(Work instructions):
Copy exactly the lines of the data below that run from the line holding "It next reconstructed" through the line holding "When a producer", both ends included.

(Records for this exercise):
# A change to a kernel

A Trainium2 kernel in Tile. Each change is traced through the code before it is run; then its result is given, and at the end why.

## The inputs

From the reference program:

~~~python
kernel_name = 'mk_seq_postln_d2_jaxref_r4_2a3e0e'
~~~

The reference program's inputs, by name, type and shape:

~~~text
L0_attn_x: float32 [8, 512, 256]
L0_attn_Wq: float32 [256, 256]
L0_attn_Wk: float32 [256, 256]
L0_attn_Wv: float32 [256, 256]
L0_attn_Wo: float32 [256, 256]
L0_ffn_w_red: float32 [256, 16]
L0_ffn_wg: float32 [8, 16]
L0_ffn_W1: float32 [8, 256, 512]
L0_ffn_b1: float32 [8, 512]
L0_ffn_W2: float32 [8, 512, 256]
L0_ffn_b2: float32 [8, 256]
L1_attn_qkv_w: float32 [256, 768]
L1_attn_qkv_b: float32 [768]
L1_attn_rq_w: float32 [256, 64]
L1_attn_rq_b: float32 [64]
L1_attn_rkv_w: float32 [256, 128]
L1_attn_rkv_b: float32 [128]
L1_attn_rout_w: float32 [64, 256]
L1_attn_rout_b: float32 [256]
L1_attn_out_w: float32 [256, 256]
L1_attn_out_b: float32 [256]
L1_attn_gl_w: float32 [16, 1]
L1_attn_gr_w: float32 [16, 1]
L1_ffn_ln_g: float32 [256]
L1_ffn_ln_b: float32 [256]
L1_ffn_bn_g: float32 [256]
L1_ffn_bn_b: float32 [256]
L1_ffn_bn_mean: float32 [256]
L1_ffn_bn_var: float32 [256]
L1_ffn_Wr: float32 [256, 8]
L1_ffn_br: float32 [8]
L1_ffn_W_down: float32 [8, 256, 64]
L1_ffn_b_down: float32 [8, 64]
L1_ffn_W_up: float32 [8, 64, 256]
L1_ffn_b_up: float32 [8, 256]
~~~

==

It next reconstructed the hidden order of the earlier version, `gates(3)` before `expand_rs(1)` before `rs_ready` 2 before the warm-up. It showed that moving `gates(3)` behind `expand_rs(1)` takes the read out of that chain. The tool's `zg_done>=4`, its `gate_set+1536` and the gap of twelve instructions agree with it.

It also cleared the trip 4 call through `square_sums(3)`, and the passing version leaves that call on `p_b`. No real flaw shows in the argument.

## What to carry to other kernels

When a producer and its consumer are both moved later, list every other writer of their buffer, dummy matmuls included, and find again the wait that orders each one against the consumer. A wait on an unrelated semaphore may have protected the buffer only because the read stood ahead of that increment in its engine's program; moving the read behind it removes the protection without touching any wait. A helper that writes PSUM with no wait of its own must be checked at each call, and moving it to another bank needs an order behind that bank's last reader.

(Output of the exercise):
It next reconstructed the hidden order of the earlier version, `gates(3)` before `expand_rs(1)` before `rs_ready` 2 before the warm-up. It showed that moving `gates(3)` behind `expand_rs(1)` takes the read out of that chain. The tool's `zg_done>=4`, its `gate_set+1536` and the gap of twelve instructions agree with it.

It also cleared the trip 4 call through `square_sums(3)`, and the passing version leaves that call on `p_b`. No real flaw shows in the argument.

## What to carry to other kernels

When a producer and its consumer are both moved later, list every other writer of their buffer, dummy matmuls included, and find again the wait that orders each one against the consumer. A wait on an unrelated semaphore may have protected the buffer only because the read stood ahead of that increment in its engine's program; moving the read behind it removes the protection without touching any wait. A helper that writes PSUM with no wait of its own must be checked at each call, and moving it to another bank needs an order behind that bank's last reader.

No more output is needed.